Through the years of talking to Adam, I’ve learned a bit about his living situation. Not a tremendous amount, but enough to form a picture. The buildings on our block are pretty old. Some of the original structures date back to the early nineteenth century, and some are much more recent. As the block’s real estate was filled in, a web of alliances were formed and dashed.
For instance, my apartment was connected to the bakery next door when it was built. Well, it used to be a bakery. Now it’s a shop that sells expensive toys for gifted children. Anyway, the baker’s apartment shared a wall with the bakery, and a short hall connected my kitchen with the back of the shop. After the baker’s son took over the shop, he decided to start selling ethnic foods that the father didn’t approve of. A rift between father and son cleaved the bakery from the apartment, and the door in my kitchen was sealed. I’ve been in the back of the toy store, and the door at the back of the shop was covered over.
I learned all this from the grandson of the original owner, whom I found loitering outside my door one time. His father and grandfather never reconciled, and he came to the sidewalk to meditate on the issue. Apparently, he was having a disagreement with his own adult son. Too much family drama to process.

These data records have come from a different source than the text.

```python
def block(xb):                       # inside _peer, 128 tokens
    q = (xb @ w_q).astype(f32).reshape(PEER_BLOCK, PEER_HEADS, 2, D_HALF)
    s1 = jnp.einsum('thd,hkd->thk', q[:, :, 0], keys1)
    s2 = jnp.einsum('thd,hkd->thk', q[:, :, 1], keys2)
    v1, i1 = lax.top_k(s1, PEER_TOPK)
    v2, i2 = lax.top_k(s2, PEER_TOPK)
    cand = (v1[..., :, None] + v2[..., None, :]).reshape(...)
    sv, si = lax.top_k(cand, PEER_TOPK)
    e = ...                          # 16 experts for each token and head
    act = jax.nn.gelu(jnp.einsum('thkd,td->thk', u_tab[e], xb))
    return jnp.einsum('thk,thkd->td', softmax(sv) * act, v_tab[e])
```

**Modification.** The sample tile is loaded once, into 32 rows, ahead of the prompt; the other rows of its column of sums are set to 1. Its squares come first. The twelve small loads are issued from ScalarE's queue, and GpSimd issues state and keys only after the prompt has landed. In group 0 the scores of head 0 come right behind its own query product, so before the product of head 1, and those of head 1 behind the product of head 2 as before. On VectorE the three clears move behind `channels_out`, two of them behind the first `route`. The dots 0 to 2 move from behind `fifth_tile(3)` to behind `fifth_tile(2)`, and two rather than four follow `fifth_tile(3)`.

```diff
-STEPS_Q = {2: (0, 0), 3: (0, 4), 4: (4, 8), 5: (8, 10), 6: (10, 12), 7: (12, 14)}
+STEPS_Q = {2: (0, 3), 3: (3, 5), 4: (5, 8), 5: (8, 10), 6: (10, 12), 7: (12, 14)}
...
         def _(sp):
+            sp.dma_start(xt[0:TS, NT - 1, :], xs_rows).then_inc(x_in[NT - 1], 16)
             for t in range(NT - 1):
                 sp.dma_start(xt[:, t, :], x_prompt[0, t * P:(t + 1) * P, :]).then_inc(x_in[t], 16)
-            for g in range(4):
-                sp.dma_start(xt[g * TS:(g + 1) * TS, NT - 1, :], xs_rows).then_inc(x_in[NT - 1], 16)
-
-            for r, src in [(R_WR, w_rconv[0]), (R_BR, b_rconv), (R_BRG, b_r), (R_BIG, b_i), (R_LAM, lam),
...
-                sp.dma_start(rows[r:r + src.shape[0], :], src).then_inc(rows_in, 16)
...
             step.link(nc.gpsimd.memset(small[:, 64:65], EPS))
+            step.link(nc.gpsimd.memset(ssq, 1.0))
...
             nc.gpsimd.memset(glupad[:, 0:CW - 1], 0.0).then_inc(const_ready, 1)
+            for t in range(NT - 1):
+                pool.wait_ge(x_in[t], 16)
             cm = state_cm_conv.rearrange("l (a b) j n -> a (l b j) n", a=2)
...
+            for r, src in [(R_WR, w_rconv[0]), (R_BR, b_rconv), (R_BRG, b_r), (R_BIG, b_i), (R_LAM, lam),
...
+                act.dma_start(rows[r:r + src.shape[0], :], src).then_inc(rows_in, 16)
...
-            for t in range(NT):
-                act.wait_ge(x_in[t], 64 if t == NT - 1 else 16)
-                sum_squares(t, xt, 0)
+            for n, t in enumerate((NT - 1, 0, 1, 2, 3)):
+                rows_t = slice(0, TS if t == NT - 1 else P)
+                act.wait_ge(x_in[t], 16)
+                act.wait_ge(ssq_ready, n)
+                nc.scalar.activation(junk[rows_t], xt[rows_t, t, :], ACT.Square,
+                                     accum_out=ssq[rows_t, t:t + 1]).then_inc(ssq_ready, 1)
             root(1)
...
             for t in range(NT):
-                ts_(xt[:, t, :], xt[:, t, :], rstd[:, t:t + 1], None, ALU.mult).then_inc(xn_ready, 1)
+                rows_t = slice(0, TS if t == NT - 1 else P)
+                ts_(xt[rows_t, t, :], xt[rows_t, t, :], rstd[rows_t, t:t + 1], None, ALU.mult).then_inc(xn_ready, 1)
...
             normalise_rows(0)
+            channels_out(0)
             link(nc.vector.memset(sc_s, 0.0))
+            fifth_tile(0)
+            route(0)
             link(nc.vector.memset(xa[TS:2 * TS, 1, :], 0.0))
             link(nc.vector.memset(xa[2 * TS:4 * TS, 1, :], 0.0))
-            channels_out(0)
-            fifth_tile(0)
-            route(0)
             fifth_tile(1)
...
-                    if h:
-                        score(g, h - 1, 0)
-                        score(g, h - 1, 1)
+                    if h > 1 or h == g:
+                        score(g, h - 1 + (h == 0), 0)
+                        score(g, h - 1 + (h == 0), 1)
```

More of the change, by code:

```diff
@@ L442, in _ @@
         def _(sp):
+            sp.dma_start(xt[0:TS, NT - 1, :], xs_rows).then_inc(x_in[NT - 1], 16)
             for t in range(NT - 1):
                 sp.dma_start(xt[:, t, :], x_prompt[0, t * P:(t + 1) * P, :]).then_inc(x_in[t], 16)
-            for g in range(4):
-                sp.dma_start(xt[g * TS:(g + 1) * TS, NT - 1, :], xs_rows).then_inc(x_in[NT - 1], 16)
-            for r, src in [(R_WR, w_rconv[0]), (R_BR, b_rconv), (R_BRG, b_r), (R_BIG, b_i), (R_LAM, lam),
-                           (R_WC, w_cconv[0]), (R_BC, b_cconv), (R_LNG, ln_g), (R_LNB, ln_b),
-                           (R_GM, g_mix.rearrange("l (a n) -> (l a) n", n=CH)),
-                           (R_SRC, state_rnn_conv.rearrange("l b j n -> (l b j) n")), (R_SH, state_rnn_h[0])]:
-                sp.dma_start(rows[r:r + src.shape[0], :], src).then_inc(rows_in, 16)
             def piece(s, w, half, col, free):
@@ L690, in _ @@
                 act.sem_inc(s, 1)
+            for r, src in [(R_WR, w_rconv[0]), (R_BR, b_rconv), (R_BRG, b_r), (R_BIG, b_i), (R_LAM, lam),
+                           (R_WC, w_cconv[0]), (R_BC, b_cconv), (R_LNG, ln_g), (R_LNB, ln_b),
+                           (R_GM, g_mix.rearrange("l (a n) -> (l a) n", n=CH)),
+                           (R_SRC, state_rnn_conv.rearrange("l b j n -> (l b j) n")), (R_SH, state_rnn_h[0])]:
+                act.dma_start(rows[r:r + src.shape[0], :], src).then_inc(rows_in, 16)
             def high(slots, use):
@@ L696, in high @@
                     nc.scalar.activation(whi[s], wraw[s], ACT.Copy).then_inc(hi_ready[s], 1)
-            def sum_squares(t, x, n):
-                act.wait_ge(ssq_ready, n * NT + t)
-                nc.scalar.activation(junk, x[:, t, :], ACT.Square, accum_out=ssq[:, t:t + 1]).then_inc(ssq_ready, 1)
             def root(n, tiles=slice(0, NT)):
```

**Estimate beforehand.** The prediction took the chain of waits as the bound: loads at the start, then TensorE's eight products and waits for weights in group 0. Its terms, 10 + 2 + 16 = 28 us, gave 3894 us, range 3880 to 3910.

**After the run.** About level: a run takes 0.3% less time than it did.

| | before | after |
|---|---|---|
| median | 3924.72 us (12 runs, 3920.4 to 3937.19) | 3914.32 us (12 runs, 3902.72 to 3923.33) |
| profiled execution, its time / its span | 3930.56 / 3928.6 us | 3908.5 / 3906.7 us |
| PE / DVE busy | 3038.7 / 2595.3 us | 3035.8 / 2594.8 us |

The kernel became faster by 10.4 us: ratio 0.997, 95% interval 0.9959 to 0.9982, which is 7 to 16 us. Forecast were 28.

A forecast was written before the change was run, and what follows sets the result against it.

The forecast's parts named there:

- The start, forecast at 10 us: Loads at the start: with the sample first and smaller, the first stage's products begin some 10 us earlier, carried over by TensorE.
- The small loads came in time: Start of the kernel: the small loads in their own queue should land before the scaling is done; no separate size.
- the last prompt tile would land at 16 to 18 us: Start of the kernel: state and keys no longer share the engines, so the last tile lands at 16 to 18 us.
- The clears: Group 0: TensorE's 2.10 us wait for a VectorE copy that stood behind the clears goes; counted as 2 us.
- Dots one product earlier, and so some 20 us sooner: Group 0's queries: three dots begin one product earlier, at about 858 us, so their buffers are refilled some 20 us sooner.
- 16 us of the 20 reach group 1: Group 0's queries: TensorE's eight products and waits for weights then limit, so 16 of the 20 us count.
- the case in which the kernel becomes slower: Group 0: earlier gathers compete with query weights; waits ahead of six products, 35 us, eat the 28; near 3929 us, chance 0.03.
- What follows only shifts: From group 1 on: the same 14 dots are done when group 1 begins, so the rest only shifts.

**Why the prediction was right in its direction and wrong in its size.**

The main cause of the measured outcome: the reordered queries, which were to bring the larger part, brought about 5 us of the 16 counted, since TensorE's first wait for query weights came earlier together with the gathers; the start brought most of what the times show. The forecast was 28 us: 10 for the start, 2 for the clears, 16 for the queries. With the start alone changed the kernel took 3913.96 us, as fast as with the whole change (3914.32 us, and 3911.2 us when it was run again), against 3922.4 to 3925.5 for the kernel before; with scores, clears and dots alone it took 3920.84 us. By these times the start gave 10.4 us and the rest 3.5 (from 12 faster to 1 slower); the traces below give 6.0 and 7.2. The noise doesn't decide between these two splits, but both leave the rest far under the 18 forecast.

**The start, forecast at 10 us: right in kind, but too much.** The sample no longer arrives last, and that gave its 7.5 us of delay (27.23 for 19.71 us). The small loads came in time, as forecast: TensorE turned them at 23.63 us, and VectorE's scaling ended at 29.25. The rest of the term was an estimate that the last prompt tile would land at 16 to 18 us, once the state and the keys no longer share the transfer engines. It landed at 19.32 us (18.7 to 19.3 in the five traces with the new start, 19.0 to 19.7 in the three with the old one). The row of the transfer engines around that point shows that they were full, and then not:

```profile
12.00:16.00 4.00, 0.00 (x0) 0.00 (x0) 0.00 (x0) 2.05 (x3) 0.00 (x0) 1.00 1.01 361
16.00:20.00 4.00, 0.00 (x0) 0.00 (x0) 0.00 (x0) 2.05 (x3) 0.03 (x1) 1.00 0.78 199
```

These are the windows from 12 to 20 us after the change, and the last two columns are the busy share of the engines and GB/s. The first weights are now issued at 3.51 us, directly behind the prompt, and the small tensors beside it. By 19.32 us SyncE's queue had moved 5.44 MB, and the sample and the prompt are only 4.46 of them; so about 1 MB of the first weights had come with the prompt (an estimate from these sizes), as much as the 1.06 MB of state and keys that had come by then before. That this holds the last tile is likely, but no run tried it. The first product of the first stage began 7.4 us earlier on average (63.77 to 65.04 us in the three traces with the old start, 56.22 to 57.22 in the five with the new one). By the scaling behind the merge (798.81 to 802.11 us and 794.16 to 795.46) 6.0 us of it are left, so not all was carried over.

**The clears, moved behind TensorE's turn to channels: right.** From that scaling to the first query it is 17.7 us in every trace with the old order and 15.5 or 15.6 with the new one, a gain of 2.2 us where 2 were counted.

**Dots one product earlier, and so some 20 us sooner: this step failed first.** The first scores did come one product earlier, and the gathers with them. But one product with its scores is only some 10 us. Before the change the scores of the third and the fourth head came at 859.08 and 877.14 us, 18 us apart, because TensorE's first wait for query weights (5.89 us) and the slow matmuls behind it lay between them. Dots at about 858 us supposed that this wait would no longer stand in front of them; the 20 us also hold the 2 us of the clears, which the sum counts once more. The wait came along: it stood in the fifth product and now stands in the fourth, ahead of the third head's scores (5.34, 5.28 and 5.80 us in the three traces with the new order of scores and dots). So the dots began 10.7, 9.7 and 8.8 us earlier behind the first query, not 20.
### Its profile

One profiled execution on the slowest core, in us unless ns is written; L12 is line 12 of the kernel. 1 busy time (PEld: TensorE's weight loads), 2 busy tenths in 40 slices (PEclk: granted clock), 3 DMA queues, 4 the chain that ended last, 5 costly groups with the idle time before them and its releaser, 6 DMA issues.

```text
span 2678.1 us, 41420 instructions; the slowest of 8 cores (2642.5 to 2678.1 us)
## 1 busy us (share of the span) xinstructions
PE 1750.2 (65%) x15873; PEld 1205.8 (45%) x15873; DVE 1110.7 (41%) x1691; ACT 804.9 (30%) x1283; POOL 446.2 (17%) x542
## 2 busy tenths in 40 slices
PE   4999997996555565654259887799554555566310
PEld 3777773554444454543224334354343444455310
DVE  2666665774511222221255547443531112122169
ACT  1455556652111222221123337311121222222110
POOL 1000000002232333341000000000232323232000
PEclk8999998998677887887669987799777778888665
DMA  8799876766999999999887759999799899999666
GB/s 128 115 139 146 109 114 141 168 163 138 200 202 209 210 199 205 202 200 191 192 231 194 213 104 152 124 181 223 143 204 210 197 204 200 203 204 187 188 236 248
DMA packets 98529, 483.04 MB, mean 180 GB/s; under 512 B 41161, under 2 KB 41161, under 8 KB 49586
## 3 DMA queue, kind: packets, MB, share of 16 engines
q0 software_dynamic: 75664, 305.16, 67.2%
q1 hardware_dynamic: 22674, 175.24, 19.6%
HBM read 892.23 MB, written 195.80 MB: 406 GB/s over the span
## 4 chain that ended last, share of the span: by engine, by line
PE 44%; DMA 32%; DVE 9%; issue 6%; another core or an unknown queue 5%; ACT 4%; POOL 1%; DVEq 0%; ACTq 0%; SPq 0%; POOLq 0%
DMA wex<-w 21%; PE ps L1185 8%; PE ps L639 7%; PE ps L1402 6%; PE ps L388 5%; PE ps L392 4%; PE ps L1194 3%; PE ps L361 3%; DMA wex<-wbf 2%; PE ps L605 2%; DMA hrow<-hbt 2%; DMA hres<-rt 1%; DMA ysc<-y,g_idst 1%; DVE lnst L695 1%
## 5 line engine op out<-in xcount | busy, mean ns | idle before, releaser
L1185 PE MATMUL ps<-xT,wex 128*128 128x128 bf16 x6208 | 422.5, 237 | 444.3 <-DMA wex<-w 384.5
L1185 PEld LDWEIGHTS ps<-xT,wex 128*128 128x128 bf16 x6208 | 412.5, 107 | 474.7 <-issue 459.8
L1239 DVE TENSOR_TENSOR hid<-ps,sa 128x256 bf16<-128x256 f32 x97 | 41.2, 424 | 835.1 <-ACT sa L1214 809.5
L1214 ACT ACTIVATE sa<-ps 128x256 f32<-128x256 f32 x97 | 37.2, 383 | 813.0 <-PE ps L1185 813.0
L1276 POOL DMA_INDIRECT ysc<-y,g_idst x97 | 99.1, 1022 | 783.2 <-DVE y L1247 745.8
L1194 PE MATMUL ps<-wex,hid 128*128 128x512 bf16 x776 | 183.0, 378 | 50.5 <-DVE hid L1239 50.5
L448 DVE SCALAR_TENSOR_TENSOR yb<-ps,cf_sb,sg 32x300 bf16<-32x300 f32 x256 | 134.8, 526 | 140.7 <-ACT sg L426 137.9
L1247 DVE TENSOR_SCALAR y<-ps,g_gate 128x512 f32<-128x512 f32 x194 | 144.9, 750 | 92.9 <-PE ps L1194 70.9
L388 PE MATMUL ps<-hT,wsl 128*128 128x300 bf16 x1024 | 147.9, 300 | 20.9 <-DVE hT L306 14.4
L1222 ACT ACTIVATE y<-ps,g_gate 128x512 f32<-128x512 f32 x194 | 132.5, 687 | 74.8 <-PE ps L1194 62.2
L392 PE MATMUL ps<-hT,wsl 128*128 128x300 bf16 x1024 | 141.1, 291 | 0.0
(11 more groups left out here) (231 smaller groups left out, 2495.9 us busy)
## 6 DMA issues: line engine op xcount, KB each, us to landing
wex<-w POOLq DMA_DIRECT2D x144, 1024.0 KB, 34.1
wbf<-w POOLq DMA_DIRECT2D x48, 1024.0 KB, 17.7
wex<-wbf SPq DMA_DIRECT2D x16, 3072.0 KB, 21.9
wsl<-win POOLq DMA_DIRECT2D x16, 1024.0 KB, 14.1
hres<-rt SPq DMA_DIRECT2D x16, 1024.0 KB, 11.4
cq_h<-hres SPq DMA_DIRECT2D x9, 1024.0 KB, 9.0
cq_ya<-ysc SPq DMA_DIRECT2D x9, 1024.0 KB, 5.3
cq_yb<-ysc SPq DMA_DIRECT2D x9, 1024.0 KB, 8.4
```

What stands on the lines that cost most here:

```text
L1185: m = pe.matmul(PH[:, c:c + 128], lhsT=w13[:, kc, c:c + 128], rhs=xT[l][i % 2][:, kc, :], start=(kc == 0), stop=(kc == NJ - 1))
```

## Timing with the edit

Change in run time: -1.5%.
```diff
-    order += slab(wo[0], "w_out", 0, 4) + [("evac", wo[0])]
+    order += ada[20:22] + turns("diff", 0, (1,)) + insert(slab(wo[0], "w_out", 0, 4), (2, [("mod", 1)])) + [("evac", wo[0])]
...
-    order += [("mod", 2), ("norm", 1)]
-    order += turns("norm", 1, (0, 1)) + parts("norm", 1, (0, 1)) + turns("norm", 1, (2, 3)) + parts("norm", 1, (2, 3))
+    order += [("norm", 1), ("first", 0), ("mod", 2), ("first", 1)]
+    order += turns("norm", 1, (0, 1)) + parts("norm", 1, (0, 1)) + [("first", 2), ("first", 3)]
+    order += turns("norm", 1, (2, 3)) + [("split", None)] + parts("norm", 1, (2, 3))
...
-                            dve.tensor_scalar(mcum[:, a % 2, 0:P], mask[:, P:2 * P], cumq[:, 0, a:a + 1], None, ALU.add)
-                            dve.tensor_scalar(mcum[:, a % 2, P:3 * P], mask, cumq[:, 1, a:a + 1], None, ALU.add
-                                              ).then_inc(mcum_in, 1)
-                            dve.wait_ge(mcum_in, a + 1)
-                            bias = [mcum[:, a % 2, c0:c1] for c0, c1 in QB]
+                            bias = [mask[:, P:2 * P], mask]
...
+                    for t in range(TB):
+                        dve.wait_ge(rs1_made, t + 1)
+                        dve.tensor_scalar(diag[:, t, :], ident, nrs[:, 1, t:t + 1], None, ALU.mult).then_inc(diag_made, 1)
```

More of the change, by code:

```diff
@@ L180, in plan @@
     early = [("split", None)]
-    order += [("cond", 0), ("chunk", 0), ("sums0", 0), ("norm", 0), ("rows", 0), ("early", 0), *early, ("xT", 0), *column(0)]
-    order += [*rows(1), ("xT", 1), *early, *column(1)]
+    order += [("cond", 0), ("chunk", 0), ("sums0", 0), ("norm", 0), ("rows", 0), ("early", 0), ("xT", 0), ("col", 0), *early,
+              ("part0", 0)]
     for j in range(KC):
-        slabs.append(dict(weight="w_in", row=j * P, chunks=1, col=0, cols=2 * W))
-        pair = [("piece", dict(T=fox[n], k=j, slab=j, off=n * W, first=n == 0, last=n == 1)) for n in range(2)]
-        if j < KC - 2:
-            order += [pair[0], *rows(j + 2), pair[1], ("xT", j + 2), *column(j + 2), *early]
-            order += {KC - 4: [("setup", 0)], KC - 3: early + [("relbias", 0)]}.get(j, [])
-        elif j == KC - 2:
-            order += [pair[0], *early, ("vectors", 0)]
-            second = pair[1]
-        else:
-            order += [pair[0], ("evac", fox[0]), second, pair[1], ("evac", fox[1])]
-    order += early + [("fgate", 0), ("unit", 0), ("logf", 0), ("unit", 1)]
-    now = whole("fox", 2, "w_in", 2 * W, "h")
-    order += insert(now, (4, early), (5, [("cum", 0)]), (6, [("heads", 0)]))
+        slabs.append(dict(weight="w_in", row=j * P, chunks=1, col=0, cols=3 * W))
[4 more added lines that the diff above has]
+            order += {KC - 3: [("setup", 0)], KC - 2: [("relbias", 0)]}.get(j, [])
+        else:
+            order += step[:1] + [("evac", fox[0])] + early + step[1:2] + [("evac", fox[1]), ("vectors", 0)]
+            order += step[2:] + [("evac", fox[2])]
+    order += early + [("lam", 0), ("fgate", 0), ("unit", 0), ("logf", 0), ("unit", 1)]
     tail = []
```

The really interesting thing about this story was the hallway. The doors on either end of the connection between shop and apartment were sealed, but what happened to the hallway? That is Adam’s domain. His living space is all those connections and margins that were forgotten and covered over. At one point, the bar and the card shop had two roofs that both spilled snow into a valley. The water was seeping through the wall of the card shop, so they negotiated a shared roof with the bar.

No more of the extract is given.